◆ DESCRIPTION OF THE TASK ◆
Within the material below, transcribe exactly the lines from the one holding "# Softmax denominators" through the one holding "1e-12) * 0.953939", keeping both ends and skipping the rest.

● ● ● ●

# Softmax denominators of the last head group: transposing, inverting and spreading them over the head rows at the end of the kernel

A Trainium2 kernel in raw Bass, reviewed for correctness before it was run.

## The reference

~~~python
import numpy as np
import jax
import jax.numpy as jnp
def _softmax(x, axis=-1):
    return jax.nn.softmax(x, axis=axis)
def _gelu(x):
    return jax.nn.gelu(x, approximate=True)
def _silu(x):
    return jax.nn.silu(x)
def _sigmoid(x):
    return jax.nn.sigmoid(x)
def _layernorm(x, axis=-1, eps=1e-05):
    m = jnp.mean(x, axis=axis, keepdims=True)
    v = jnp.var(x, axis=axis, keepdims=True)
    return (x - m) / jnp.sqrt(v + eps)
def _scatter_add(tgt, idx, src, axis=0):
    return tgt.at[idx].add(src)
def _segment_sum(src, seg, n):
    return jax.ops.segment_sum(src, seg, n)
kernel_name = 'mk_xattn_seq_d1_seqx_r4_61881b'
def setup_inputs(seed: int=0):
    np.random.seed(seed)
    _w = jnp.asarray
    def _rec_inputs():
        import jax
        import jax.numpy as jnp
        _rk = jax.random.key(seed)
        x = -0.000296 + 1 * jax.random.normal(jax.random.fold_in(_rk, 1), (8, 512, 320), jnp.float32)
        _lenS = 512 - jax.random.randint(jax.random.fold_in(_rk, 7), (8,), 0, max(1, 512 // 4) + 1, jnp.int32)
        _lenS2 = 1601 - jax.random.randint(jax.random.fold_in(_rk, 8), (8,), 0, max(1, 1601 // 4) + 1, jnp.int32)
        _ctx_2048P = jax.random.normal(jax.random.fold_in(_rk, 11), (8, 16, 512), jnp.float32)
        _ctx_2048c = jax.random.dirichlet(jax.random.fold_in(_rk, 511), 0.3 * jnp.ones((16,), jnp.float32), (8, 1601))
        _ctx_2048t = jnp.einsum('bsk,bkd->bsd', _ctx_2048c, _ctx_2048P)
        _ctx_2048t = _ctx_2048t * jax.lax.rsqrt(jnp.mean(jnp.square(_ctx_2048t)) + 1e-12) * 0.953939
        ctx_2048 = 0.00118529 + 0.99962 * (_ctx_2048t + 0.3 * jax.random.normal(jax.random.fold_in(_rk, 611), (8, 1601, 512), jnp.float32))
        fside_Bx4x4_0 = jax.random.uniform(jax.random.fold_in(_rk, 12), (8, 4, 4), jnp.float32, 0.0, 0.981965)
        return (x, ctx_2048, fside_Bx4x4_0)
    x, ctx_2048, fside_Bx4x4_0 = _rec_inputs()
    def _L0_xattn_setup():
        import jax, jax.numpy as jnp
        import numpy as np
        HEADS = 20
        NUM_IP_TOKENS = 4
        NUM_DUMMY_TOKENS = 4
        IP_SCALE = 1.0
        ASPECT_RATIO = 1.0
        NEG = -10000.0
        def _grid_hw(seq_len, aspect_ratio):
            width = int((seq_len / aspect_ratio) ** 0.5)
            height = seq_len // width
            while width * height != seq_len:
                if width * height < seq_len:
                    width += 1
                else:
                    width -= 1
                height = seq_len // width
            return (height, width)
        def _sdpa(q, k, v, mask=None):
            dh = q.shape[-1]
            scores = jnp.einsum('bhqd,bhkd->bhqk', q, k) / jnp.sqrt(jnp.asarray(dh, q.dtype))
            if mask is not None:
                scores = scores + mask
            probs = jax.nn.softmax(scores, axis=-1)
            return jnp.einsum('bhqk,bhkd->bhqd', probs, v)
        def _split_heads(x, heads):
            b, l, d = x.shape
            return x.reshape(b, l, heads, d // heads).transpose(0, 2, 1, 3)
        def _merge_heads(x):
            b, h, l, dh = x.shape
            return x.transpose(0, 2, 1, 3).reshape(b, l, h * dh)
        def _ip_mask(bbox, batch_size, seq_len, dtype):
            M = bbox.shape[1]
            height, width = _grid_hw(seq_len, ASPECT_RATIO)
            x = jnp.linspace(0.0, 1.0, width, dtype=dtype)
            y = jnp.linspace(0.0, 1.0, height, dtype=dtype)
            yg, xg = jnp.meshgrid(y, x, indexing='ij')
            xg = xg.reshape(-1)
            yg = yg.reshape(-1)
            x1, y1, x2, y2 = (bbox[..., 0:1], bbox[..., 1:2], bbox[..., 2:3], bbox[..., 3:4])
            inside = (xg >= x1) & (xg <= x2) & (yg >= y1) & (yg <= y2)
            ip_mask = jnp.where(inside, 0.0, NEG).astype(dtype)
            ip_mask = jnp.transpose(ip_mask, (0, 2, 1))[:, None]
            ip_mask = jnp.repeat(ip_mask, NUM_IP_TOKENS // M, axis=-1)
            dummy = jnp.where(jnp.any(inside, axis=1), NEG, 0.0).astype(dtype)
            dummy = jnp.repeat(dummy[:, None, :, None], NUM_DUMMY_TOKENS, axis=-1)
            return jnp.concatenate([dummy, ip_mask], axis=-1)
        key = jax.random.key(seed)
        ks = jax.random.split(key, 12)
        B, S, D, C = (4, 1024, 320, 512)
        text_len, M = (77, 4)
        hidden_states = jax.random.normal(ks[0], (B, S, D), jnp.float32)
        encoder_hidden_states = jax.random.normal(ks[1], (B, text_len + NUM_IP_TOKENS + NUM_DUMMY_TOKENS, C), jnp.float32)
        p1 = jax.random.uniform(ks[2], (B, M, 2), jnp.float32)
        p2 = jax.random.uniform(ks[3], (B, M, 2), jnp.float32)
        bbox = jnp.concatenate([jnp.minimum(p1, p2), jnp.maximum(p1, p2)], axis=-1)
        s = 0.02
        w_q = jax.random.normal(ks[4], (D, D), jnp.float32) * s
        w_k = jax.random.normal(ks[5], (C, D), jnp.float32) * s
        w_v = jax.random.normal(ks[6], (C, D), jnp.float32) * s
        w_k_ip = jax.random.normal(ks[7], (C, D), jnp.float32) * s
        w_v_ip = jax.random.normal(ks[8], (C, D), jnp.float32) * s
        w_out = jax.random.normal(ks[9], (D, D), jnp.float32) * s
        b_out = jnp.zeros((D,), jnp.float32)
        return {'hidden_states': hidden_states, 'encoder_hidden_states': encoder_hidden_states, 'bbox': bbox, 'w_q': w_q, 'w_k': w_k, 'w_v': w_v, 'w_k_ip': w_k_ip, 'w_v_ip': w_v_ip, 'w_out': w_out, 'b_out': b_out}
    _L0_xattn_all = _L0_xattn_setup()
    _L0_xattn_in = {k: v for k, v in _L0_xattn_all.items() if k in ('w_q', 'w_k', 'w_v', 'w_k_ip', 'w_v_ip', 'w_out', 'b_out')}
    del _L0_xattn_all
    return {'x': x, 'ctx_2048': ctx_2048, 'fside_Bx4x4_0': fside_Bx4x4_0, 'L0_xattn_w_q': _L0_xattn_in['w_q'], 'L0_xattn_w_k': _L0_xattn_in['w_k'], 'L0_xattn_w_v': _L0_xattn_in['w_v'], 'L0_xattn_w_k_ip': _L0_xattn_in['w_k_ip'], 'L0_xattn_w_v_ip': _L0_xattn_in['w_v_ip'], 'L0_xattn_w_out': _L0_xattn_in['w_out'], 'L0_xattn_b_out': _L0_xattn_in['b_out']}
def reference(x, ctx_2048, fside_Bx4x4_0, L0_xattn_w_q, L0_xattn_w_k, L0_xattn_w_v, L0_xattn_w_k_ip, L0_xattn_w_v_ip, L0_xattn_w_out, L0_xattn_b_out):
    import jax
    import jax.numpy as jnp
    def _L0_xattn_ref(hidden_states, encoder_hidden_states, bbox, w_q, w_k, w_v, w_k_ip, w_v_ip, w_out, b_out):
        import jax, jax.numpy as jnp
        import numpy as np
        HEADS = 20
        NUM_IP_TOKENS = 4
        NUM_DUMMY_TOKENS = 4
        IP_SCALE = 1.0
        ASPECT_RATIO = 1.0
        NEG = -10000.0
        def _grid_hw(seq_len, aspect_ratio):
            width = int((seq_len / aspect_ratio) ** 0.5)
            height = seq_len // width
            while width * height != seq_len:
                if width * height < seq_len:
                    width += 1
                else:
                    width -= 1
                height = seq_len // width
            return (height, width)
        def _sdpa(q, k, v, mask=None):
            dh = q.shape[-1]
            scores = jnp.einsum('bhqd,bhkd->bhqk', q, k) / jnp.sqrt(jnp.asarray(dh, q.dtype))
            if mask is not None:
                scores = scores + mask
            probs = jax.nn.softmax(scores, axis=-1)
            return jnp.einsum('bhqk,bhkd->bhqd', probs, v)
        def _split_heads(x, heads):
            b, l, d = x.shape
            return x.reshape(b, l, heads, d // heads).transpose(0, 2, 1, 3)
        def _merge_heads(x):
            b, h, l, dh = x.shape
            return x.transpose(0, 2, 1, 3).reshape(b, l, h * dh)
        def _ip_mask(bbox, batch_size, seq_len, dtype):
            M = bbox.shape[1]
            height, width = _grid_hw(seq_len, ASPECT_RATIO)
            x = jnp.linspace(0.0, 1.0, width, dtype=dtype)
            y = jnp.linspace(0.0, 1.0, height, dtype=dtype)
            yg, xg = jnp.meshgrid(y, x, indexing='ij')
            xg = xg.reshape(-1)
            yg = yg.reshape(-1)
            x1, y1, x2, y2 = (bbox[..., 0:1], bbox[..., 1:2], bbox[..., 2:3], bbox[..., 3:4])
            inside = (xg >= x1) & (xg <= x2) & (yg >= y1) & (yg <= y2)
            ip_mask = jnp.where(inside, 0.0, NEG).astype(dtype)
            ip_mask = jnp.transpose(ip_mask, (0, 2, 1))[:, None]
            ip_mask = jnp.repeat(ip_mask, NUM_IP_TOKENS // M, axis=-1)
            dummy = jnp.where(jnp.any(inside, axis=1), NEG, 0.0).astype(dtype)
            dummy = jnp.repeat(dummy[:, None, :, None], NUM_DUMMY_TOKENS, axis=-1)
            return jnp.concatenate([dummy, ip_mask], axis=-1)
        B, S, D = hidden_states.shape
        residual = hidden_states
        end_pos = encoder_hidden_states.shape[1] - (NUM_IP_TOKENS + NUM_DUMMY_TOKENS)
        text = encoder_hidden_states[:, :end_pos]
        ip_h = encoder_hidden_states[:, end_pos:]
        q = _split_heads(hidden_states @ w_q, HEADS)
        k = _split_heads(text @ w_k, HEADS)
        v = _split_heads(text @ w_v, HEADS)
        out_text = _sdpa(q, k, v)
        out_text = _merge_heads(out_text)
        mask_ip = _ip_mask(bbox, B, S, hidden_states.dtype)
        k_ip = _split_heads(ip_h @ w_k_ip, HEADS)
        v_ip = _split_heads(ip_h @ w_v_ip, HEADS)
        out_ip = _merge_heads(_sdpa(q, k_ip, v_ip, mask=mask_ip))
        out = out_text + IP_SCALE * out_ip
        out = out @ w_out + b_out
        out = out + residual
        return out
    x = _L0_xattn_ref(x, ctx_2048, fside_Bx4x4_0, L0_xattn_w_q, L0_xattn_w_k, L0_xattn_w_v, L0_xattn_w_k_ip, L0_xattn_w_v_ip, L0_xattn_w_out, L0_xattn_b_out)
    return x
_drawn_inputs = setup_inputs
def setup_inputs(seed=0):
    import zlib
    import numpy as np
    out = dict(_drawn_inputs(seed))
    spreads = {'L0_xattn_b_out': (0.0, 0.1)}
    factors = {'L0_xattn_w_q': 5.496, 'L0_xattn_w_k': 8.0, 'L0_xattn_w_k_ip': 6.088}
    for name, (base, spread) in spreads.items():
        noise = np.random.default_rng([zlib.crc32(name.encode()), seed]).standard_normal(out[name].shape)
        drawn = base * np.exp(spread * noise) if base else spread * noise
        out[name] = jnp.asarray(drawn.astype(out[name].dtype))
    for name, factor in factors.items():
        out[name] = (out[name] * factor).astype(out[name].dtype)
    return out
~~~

● ● ● ●

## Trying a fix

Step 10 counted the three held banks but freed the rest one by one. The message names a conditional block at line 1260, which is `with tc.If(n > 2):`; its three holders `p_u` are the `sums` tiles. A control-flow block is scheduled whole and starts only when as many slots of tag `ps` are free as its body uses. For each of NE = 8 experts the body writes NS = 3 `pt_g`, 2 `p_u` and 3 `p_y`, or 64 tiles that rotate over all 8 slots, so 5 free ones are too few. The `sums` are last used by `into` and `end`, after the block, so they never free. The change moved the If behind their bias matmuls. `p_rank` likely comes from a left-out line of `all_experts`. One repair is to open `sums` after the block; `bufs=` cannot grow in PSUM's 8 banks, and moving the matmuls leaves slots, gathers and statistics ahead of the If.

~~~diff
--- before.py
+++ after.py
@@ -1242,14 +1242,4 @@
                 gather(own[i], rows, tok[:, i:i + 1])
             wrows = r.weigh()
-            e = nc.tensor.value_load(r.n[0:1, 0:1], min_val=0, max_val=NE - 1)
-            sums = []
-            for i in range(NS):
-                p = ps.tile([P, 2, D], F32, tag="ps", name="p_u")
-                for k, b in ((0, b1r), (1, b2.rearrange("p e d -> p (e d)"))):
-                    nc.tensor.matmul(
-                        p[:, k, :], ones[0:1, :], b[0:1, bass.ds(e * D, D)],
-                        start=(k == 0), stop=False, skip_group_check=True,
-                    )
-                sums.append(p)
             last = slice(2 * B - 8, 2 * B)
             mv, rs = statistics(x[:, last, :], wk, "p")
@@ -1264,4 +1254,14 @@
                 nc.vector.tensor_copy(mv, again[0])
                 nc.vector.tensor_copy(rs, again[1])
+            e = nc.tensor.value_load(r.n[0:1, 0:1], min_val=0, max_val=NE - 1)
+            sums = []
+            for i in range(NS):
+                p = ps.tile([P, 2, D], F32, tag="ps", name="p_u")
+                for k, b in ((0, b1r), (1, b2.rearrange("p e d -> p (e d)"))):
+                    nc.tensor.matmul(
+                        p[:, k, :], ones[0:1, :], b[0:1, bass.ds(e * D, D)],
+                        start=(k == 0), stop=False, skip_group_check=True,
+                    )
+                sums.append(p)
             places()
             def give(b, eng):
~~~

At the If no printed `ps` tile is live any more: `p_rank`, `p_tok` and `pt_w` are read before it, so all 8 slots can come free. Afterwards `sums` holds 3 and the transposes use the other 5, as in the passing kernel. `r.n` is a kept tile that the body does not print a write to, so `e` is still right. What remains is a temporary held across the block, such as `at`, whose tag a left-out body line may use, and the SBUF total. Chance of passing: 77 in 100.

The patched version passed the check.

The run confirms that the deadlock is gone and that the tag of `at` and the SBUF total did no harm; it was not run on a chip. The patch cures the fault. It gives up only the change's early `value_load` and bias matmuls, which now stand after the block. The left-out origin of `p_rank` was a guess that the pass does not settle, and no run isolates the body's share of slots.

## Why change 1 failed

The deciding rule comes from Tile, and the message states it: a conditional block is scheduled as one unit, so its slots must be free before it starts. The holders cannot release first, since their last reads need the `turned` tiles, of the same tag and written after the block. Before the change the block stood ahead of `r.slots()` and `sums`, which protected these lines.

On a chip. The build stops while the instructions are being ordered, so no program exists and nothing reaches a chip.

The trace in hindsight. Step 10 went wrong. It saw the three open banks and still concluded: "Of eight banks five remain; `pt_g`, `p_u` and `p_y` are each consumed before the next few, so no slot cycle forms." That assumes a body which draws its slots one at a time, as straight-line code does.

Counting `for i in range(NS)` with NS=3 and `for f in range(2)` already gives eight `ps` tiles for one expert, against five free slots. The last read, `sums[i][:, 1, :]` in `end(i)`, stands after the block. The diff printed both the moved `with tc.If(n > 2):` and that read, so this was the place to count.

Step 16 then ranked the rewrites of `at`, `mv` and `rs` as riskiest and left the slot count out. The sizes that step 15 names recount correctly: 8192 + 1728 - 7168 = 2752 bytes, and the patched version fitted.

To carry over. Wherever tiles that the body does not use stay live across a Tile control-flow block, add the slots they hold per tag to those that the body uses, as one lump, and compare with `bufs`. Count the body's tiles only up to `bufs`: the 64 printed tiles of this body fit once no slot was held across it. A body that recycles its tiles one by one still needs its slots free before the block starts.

● ● ● ●

◆ YOUR RESPONSE ◆
# Softmax denominators of the last head group: transposing, inverting and spreading them over the head rows at the end of the kernel

A Trainium2 kernel in raw Bass, reviewed for correctness before it was run.

## The reference

~~~python
import numpy as np
import jax
import jax.numpy as jnp
def _softmax(x, axis=-1):
    return jax.nn.softmax(x, axis=axis)
def _gelu(x):
    return jax.nn.gelu(x, approximate=True)
def _silu(x):
    return jax.nn.silu(x)
def _sigmoid(x):
    return jax.nn.sigmoid(x)
def _layernorm(x, axis=-1, eps=1e-05):
    m = jnp.mean(x, axis=axis, keepdims=True)
    v = jnp.var(x, axis=axis, keepdims=True)
    return (x - m) / jnp.sqrt(v + eps)
def _scatter_add(tgt, idx, src, axis=0):
    return tgt.at[idx].add(src)
def _segment_sum(src, seg, n):
    return jax.ops.segment_sum(src, seg, n)
kernel_name = 'mk_xattn_seq_d1_seqx_r4_61881b'
def setup_inputs(seed: int=0):
    np.random.seed(seed)
    _w = jnp.asarray
    def _rec_inputs():
        import jax
        import jax.numpy as jnp
        _rk = jax.random.key(seed)
        x = -0.000296 + 1 * jax.random.normal(jax.random.fold_in(_rk, 1), (8, 512, 320), jnp.float32)
        _lenS = 512 - jax.random.randint(jax.random.fold_in(_rk, 7), (8,), 0, max(1, 512 // 4) + 1, jnp.int32)
        _lenS2 = 1601 - jax.random.randint(jax.random.fold_in(_rk, 8), (8,), 0, max(1, 1601 // 4) + 1, jnp.int32)
        _ctx_2048P = jax.random.normal(jax.random.fold_in(_rk, 11), (8, 16, 512), jnp.float32)
        _ctx_2048c = jax.random.dirichlet(jax.random.fold_in(_rk, 511), 0.3 * jnp.ones((16,), jnp.float32), (8, 1601))
        _ctx_2048t = jnp.einsum('bsk,bkd->bsd', _ctx_2048c, _ctx_2048P)
        _ctx_2048t = _ctx_2048t * jax.lax.rsqrt(jnp.mean(jnp.square(_ctx_2048t)) + 1e-12) * 0.953939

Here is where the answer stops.